* Stored entries:
Content starts

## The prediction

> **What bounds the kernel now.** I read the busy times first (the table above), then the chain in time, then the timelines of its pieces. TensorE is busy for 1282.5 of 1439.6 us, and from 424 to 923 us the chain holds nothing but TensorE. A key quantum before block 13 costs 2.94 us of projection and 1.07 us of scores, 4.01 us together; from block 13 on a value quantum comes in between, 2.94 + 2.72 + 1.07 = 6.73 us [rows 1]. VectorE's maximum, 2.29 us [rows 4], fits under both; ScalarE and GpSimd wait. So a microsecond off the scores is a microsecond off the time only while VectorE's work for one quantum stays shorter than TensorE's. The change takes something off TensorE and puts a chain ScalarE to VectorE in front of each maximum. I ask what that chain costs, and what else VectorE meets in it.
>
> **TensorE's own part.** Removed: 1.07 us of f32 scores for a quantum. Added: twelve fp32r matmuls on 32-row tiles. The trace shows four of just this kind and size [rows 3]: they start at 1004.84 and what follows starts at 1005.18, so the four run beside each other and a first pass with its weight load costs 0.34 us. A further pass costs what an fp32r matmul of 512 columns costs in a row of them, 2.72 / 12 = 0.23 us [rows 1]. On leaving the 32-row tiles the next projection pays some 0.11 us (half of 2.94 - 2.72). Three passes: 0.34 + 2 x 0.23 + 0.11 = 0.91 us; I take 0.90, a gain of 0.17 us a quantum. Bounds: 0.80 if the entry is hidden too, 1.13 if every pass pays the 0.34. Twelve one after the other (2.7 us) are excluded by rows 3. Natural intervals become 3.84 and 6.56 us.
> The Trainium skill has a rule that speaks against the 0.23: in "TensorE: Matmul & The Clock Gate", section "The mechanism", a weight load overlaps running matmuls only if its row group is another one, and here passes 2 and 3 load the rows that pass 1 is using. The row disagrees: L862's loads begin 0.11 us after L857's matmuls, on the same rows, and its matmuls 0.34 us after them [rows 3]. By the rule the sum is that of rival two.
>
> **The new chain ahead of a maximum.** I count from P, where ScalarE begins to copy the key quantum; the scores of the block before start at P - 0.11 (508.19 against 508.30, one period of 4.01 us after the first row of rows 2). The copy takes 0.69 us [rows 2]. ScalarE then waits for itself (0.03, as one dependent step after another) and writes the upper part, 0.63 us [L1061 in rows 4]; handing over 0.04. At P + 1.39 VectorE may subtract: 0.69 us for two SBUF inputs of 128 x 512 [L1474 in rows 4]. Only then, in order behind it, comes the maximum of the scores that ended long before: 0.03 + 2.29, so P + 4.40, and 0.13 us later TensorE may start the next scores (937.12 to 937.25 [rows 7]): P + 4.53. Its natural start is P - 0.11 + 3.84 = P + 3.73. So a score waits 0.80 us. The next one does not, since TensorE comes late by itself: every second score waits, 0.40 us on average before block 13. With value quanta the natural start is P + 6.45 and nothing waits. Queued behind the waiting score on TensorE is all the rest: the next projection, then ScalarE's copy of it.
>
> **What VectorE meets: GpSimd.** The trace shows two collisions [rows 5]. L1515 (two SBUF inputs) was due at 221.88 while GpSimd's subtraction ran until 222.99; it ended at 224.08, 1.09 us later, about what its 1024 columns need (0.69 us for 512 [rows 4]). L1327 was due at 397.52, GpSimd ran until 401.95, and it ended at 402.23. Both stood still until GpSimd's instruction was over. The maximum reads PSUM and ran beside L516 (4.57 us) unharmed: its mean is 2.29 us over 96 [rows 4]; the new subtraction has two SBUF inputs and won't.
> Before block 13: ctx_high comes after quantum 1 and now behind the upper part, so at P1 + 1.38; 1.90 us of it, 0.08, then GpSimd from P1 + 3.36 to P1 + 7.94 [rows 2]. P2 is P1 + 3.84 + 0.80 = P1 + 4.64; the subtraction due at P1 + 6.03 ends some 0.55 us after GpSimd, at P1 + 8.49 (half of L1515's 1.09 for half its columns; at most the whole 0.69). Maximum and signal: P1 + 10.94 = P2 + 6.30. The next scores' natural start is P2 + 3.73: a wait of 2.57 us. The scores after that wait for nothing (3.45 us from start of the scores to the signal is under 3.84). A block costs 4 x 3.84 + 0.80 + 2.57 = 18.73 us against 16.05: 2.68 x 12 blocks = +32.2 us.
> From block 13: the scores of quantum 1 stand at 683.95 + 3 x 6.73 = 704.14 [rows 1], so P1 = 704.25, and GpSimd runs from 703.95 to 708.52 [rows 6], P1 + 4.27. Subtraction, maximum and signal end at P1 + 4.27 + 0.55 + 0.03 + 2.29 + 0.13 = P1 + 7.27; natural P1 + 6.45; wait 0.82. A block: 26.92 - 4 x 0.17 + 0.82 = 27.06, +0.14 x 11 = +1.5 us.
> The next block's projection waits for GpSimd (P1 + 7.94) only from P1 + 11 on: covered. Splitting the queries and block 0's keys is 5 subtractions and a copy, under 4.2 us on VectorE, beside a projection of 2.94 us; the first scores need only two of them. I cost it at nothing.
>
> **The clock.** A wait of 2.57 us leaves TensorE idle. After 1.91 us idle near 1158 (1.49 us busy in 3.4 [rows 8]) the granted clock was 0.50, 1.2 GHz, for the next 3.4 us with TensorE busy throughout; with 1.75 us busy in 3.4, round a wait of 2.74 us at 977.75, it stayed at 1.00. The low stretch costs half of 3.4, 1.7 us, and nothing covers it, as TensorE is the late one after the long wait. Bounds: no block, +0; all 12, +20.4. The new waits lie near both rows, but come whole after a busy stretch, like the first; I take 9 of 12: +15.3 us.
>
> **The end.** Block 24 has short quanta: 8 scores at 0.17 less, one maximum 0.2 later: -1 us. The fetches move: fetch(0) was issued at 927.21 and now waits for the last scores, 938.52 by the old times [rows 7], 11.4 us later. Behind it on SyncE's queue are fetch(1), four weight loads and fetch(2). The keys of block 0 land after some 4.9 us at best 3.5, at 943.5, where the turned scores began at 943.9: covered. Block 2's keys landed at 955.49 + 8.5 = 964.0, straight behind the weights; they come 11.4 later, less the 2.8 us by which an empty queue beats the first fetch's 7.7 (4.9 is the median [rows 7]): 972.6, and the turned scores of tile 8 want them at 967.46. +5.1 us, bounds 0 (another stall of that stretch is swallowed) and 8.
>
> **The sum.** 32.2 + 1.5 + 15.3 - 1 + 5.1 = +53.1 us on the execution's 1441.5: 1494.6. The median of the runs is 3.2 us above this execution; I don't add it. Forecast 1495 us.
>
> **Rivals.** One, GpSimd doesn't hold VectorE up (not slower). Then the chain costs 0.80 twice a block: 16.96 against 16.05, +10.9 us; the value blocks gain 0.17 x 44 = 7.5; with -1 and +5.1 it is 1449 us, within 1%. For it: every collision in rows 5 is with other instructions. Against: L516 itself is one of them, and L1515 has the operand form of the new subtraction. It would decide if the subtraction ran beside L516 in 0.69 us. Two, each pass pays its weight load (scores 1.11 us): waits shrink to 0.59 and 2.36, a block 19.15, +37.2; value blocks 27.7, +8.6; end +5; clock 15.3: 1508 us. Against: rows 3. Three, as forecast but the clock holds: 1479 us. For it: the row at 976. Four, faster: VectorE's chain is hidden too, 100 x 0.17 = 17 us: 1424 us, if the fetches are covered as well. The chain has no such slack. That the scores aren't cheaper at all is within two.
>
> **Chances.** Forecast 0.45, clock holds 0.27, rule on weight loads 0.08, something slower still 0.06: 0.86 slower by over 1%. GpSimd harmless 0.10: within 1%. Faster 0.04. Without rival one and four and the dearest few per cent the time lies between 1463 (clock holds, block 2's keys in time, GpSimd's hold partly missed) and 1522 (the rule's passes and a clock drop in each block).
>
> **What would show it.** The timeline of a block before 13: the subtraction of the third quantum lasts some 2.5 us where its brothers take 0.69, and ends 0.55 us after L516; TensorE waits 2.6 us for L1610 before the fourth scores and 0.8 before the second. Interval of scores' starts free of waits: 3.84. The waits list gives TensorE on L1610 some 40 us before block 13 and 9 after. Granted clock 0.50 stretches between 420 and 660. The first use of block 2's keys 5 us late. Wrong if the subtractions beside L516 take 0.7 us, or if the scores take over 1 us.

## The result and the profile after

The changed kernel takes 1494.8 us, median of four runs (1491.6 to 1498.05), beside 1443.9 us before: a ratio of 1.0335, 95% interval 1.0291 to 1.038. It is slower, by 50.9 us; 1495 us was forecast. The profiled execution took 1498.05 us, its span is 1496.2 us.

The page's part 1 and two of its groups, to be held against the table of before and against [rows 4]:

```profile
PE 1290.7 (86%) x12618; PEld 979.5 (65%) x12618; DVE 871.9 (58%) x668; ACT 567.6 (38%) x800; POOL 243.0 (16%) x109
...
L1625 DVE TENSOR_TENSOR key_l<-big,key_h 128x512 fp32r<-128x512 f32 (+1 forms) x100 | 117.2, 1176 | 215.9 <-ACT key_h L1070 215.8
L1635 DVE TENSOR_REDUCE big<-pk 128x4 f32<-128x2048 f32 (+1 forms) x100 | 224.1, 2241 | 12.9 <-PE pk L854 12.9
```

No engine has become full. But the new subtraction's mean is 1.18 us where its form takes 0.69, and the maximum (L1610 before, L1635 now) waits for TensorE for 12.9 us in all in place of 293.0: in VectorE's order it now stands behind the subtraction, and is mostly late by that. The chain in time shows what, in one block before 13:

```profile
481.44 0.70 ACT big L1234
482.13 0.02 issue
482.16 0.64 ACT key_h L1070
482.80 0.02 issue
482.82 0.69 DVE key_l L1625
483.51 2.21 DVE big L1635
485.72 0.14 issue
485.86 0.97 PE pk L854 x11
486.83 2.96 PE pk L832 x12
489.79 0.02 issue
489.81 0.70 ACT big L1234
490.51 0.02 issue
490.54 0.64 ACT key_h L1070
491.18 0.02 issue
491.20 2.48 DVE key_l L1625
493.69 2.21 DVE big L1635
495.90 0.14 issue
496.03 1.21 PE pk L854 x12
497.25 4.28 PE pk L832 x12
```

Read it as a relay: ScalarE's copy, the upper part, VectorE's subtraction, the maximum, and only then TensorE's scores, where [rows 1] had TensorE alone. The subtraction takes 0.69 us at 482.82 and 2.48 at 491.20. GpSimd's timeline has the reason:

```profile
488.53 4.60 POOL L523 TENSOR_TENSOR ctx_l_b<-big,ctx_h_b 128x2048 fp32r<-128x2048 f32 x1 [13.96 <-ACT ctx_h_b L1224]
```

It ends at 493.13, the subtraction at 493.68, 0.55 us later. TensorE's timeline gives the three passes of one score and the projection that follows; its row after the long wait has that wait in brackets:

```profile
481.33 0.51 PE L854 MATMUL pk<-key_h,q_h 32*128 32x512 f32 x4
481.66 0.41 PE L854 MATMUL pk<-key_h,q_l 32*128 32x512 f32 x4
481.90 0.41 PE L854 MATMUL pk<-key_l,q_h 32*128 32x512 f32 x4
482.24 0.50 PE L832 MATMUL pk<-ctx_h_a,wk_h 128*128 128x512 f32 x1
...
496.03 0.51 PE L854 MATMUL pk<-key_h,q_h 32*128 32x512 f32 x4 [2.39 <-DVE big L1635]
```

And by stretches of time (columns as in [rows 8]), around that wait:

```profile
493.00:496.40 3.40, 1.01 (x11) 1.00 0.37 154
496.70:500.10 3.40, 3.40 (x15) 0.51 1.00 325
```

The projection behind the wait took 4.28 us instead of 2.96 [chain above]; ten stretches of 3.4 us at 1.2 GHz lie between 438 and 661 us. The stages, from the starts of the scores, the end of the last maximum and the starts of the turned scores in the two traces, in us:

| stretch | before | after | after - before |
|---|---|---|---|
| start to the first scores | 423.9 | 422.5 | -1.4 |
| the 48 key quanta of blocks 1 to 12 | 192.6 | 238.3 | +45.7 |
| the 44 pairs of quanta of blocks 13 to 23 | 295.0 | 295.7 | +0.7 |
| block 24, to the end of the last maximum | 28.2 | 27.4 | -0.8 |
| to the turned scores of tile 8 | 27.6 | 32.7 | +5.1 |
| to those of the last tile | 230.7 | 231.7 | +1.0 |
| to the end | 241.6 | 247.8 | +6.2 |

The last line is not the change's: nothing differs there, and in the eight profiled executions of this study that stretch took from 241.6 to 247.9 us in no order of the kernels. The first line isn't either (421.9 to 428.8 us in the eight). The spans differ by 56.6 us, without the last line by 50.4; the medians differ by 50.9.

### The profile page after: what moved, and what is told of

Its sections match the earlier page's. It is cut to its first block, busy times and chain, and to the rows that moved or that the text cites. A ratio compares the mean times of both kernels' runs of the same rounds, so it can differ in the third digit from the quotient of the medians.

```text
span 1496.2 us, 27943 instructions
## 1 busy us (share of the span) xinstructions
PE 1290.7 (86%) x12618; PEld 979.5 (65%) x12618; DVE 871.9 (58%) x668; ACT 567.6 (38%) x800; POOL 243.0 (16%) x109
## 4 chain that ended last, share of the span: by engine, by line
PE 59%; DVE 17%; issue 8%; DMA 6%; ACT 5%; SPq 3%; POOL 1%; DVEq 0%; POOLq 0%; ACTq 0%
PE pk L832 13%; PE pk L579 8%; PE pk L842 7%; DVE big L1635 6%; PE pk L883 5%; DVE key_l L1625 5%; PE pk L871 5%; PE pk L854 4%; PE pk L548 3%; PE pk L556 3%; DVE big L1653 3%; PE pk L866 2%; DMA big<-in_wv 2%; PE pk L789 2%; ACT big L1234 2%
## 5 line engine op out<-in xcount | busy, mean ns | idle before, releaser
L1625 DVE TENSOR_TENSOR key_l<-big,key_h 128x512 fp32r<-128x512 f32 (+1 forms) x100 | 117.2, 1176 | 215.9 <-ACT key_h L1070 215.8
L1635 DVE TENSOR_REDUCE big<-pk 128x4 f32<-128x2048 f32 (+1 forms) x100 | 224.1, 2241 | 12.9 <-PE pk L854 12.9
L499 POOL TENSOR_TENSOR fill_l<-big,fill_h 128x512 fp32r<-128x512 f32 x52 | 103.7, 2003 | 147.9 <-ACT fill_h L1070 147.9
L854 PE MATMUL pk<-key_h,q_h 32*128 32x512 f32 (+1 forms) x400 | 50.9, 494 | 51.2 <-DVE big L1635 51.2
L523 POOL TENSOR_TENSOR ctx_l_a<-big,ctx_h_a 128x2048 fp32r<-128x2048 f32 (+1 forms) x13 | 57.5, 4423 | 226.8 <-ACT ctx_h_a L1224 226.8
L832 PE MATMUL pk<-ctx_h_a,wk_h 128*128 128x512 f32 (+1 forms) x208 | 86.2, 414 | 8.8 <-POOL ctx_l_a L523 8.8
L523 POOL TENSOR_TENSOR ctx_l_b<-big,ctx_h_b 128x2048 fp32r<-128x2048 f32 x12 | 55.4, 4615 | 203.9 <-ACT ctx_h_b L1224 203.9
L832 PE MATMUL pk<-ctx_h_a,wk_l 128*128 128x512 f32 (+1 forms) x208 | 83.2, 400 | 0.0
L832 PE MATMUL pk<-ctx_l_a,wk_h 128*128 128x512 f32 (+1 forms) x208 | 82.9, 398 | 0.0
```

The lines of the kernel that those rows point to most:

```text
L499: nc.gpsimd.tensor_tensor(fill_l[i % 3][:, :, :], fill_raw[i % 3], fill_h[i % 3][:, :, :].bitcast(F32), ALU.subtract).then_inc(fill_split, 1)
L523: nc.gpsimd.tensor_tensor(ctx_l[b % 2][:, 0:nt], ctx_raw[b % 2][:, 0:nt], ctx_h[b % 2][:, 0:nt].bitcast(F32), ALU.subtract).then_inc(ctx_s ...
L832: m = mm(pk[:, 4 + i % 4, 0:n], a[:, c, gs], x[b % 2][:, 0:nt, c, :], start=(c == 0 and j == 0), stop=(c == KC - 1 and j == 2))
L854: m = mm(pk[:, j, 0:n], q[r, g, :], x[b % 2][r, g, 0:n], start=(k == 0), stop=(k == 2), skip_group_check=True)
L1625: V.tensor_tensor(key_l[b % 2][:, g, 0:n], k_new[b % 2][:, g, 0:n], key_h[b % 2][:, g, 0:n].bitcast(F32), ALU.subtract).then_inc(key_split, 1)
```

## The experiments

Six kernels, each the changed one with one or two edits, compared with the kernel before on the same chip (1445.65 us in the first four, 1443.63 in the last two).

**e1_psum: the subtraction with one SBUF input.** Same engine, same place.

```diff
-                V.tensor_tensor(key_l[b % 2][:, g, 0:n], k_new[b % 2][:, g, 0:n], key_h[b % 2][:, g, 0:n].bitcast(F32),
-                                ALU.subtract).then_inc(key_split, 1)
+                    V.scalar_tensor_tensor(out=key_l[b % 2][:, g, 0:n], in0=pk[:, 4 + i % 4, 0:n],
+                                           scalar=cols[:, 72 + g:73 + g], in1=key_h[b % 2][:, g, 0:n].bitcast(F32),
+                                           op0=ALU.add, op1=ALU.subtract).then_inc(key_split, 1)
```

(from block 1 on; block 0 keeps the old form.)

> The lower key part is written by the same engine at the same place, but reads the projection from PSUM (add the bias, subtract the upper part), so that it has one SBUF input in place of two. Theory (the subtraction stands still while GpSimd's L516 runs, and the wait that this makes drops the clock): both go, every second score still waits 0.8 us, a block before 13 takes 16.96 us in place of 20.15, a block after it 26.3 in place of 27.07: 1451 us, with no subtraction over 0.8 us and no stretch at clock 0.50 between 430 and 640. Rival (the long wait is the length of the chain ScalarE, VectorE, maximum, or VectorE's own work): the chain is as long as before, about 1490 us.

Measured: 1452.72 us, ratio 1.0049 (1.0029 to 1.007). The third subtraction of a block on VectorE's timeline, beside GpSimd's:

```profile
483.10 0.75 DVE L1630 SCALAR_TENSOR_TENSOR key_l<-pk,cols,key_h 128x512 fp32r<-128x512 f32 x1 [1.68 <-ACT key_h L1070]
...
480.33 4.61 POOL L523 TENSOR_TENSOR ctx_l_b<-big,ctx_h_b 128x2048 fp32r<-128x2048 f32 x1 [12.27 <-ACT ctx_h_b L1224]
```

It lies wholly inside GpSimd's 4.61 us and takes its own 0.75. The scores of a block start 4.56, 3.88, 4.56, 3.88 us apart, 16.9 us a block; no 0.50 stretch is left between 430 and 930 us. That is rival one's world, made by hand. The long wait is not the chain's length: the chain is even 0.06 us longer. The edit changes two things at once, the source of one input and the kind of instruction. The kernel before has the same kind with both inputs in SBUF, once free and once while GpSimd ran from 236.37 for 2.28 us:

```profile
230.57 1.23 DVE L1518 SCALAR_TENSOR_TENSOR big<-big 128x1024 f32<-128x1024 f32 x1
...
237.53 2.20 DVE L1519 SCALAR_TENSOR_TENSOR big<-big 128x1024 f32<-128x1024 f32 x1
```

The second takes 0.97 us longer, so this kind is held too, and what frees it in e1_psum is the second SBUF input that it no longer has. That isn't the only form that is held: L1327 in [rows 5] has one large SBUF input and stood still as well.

Content ends

Find every line in the records above that contains the word "cols", and copy each one.

* Answer space:
+                                           scalar=cols[:, 72 + g:73 + g], in1=key_h[b % 2][:, g, 0:n].bitcast(F32),
483.10 0.75 DVE L1630 SCALAR_TENSOR_TENSOR key_l<-pk,cols,key_h 128x512 fp32r<-128x512 f32 x1 [1.68 <-ACT key_h L1070]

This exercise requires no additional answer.